Forklift allows you to create both Ruby transformations and script transformations.

- It is up to the transport to define `exec_script`, and not all transports will support it.  Mysql can run `.sql` files, but there is not an equivalent for elasticsearch.
- `.exec` runs and logs exceptions, while `.exec!` will raise on an error.  For example, `destination.exec("./transformations/cleanup.rb")` will run cleanup.rb on the destination database.
- Script files are run as-is, but ruby transformations must define a `do!` method in their class and are passed `def do!(connection, forklift)`

```ruby
# Example transformation to count users
# count_users.rb

class CountUsers
  def do!(connection, forklift)
    forklift.logger.log "counting users"
    count = connection.count('users')
    forklift.logger.log "found #{count} users"
  end
end
```

## Options & Notes
- Thanks to [@rahilsondhi](https://github.com/rahilsondhi) from [InternMatch](http://www.internmatch.com/) for all his help
- email_options is a hash consumed by the [Pony mail gem](https://github.com/benprew/pony)
- Forklift's logger is [Lumberjack](https://github.com/bdurand/lumberjack) with a wrapper to also echo the log lines to stdout and save them to an array to be accessed later by the email system.
- The mysql connections hash will be passed directly to a [mysql2](https://github.com/brianmario/mysql2) connection.
- The elasticsearch connections hash will be passed directly to a [elasticsearch](https://github.com/elasticsearch/elasticsearch-ruby) connection.
- Your databases must exist.
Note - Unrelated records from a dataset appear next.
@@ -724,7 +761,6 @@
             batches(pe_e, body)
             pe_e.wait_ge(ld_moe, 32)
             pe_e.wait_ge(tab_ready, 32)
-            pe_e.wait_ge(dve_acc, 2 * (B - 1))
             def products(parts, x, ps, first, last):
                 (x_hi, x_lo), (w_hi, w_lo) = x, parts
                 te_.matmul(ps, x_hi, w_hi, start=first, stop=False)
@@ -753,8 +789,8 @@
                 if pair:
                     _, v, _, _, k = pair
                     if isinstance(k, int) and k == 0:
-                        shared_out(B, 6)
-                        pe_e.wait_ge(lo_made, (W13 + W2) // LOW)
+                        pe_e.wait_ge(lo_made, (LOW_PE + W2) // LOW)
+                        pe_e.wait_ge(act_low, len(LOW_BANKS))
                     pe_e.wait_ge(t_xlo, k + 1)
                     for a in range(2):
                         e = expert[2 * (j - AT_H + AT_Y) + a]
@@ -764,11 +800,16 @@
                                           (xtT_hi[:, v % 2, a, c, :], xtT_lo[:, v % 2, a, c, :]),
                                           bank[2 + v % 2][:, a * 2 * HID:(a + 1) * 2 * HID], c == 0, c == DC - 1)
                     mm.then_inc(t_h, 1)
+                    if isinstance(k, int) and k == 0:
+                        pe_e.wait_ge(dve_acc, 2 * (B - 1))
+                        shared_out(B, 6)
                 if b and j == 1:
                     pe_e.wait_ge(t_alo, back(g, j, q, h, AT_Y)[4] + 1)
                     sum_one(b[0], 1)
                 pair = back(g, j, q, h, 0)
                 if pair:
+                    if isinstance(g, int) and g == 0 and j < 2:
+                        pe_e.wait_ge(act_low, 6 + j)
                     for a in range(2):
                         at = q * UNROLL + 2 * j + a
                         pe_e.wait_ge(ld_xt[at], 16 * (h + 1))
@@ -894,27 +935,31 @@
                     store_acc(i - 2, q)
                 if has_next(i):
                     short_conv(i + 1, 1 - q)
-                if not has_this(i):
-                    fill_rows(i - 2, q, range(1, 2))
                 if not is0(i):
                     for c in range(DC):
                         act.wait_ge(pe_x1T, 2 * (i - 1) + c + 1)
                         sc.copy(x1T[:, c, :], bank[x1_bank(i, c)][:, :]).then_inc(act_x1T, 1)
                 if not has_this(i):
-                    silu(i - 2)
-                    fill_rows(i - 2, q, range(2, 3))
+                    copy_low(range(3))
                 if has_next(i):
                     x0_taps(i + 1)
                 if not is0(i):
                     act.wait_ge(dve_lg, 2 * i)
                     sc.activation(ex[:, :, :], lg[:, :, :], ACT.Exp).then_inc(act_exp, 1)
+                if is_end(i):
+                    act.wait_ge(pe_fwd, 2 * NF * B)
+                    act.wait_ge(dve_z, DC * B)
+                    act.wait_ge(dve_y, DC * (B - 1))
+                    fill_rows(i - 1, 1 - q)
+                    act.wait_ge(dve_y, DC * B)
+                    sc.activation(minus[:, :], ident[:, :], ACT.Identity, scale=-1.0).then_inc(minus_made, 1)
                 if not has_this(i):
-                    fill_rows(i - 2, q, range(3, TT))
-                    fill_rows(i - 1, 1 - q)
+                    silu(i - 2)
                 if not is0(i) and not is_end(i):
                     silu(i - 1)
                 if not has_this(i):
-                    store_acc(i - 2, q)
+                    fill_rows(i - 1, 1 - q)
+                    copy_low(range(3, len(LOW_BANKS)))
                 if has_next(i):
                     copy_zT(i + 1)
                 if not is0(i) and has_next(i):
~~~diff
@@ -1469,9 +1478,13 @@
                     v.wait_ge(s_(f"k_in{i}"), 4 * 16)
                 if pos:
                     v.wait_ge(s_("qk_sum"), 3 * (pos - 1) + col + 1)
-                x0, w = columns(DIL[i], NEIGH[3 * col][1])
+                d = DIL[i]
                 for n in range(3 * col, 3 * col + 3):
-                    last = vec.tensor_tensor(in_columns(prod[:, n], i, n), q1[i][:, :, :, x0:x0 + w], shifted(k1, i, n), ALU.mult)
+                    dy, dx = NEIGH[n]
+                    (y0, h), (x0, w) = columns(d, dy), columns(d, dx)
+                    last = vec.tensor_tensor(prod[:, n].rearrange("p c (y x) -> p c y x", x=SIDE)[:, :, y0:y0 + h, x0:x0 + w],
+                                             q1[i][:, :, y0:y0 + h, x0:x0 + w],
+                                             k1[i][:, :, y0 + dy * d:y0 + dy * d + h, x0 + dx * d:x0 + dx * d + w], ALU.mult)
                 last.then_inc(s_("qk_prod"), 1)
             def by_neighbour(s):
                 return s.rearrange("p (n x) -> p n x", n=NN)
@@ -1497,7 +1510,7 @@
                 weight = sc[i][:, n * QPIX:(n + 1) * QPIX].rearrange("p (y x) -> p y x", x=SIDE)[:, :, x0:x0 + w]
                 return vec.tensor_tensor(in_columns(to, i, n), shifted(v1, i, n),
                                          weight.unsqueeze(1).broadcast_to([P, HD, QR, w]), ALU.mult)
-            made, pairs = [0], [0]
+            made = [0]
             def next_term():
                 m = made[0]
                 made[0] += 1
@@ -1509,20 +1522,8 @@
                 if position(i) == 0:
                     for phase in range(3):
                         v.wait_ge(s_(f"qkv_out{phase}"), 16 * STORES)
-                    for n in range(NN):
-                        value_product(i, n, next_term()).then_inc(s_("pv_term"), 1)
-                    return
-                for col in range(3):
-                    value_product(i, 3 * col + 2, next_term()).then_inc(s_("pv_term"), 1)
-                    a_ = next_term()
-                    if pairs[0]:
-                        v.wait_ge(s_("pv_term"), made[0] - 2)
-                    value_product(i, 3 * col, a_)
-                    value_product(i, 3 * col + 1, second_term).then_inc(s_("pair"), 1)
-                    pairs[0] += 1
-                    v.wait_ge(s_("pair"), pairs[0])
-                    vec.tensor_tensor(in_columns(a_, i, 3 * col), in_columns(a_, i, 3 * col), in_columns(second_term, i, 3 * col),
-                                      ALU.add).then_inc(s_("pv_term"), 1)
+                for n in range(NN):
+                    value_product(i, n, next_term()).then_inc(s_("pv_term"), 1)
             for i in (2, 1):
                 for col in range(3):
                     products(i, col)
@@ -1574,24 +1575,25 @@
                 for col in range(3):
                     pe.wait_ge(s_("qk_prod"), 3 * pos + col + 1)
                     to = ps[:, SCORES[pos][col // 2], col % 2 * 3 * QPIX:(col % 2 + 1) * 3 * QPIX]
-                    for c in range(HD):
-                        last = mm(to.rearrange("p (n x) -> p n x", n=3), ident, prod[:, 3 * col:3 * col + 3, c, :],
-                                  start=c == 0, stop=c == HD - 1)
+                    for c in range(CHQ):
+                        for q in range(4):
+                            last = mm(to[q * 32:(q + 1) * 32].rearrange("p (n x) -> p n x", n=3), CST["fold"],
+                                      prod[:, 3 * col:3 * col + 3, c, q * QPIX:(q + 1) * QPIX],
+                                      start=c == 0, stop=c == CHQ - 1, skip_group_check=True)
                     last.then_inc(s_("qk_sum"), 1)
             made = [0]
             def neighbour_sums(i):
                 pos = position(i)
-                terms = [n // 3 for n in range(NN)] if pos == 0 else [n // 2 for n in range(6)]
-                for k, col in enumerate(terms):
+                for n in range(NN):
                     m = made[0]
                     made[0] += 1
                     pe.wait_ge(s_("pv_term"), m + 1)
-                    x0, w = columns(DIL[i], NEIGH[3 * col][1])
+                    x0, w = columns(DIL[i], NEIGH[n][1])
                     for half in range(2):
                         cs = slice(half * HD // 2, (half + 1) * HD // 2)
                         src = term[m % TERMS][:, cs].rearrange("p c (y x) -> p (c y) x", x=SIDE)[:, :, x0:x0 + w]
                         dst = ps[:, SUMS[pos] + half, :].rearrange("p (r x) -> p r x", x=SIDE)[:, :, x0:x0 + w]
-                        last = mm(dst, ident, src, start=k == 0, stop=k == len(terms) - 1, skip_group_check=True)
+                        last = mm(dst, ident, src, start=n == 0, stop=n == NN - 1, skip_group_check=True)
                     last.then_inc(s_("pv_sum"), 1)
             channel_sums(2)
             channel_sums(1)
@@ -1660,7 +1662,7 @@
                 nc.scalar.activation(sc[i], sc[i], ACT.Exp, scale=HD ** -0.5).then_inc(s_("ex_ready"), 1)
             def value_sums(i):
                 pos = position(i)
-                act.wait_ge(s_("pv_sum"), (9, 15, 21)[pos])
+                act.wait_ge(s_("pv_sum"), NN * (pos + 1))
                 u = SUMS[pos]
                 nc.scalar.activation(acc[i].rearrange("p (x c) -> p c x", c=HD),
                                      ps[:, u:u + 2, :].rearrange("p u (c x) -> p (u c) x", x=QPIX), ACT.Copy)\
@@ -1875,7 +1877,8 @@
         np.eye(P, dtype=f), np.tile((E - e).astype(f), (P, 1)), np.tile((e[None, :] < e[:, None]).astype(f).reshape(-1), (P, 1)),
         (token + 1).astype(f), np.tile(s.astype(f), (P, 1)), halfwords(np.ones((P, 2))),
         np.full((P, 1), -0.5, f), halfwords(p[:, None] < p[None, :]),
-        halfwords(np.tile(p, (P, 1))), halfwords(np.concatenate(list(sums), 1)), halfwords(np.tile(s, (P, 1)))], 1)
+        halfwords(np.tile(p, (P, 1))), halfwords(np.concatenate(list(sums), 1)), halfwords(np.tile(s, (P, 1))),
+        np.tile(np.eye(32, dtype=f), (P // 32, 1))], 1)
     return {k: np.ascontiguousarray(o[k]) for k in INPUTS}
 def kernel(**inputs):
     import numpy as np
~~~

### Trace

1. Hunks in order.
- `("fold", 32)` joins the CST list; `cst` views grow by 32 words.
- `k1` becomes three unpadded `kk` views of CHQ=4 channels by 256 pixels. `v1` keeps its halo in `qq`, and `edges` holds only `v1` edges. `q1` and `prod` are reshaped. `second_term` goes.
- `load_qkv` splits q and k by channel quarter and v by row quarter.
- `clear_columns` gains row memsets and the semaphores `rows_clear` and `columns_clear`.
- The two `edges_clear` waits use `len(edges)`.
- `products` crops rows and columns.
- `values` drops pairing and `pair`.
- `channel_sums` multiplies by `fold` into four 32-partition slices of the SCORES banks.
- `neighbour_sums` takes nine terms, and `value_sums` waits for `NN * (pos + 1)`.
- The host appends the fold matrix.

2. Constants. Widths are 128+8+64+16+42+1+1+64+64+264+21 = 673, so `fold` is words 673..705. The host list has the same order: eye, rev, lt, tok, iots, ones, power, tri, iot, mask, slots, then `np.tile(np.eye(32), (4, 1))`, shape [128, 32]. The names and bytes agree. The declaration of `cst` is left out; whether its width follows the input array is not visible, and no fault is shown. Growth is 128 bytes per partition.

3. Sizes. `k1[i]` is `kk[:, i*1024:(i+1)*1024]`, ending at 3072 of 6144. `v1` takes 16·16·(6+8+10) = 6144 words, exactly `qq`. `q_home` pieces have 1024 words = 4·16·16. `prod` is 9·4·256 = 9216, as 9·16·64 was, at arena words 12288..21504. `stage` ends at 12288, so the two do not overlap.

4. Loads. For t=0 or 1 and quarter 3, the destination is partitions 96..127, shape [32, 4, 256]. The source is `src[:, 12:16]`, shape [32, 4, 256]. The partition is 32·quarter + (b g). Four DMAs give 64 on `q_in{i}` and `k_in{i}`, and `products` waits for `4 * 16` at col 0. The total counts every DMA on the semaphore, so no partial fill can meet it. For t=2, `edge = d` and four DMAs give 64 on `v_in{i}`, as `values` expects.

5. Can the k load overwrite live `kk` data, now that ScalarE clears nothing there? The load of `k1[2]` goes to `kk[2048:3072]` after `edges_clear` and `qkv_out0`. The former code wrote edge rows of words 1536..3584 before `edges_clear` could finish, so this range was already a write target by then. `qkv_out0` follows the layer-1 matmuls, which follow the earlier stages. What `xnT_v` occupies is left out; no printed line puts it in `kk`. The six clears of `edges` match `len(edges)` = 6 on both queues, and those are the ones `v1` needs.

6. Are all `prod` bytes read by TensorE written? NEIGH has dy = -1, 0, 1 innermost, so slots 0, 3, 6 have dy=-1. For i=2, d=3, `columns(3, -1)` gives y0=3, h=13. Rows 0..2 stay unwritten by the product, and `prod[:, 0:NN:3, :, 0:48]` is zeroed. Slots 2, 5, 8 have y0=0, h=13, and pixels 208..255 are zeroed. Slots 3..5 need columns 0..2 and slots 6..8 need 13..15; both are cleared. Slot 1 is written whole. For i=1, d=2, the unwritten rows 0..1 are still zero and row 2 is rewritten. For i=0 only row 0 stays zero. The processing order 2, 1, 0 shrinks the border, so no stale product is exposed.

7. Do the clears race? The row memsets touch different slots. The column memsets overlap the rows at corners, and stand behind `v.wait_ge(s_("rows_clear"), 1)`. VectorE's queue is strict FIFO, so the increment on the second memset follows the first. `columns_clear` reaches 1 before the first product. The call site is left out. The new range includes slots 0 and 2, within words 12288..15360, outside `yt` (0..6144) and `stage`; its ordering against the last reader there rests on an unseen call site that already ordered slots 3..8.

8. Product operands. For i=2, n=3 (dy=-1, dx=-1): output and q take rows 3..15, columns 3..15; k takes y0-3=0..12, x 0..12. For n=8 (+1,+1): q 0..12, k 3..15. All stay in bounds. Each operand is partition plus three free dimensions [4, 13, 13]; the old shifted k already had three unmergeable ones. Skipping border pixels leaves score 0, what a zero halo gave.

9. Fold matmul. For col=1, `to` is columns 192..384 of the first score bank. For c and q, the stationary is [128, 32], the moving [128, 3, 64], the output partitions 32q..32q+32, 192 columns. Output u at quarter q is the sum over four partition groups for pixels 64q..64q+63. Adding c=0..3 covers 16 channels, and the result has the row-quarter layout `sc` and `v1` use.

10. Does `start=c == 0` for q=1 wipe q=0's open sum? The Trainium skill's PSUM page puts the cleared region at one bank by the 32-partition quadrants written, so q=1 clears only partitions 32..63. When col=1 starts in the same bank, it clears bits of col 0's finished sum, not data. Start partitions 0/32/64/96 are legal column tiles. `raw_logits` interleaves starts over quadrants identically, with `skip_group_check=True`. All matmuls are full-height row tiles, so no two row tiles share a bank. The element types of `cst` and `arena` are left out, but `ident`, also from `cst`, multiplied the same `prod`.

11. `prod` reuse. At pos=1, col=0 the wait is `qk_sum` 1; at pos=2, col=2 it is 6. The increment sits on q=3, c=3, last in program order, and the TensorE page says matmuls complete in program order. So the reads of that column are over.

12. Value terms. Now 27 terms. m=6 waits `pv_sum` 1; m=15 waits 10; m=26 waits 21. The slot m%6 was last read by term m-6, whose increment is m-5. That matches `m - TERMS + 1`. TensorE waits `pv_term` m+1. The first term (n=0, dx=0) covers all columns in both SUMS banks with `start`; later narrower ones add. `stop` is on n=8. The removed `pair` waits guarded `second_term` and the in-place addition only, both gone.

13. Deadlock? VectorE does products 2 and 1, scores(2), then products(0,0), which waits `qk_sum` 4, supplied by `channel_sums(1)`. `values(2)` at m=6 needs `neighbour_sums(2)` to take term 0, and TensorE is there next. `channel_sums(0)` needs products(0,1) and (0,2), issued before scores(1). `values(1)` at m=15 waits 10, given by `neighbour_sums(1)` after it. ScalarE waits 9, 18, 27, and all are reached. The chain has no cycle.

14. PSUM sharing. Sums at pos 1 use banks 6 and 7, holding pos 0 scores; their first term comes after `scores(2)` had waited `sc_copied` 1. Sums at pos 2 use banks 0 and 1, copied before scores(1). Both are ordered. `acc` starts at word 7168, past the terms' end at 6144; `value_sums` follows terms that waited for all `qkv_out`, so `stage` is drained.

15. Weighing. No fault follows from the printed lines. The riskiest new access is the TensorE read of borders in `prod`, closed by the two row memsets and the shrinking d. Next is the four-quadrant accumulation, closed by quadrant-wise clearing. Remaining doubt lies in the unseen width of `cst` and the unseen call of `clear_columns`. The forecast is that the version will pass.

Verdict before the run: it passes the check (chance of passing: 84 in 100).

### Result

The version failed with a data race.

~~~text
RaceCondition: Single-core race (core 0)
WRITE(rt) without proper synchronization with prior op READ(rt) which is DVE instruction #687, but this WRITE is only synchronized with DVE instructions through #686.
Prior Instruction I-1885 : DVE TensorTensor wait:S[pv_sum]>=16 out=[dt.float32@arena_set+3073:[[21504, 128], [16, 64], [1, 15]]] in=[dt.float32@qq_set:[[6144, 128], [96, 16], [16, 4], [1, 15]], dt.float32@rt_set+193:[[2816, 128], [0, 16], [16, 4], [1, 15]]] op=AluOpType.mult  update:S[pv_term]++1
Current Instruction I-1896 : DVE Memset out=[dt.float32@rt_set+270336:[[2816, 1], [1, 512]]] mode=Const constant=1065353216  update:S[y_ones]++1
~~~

Forklift will not create them for you.
- Ensure your databases have the right encoding (eg utf8) or you will get errors like `#<Mysql2::Error: Incorrect string value: '\xEF\xBF\xBDFal...' for column 'YOURCOLUMN’ at row 1>`
- If testing locally, mailcatcher (https://github.com/sj26/mailcatcher) is a helpful gem to test your email sending

## Contributing and Testing
To run this test suite, you will need access to both a mysql and elasticsearch database. Test configurations are saved in `/spec/config/connections`.